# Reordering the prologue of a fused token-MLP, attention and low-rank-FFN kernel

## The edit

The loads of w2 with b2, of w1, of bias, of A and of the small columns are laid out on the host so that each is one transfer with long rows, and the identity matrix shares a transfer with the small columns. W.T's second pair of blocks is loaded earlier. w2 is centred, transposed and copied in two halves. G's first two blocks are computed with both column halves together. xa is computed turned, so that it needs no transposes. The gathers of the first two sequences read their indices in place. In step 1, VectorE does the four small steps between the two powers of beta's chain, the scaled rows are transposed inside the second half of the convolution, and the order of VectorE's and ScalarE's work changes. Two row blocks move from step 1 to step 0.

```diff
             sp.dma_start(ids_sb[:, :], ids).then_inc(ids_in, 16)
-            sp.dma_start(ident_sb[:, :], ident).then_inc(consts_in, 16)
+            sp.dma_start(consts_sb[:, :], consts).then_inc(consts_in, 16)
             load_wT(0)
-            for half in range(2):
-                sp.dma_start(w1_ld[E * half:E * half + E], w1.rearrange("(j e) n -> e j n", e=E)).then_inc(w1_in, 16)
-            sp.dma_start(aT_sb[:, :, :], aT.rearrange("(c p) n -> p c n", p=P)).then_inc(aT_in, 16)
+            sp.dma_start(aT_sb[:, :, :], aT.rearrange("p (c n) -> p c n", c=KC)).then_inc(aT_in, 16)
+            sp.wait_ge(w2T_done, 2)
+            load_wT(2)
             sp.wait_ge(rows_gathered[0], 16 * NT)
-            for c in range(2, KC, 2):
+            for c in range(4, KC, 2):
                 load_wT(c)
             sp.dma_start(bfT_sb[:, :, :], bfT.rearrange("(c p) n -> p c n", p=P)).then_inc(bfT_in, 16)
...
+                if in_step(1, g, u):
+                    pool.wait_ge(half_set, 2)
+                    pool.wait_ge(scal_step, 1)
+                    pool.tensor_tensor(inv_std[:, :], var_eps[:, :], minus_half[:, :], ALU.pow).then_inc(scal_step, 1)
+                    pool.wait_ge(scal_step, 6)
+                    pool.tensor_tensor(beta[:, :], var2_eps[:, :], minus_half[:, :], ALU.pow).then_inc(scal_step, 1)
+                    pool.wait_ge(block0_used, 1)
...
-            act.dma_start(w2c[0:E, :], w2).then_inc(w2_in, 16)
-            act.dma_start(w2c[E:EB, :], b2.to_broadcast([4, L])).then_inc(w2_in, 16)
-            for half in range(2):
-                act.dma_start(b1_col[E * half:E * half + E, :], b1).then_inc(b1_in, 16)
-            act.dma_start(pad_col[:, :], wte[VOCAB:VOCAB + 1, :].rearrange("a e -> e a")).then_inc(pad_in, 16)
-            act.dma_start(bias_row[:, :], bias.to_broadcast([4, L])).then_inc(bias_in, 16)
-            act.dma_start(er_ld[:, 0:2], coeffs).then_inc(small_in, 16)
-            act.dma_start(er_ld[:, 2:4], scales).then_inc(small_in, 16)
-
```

- _TASK DETAILS_:
Lines from the top of the data above through the line with "## The edit", both ends included: copy them exactly, nothing more.

- _ANSWER SECTION_:
# Reordering the prologue of a fused token-MLP, attention and low-rank-FFN kernel

## The edit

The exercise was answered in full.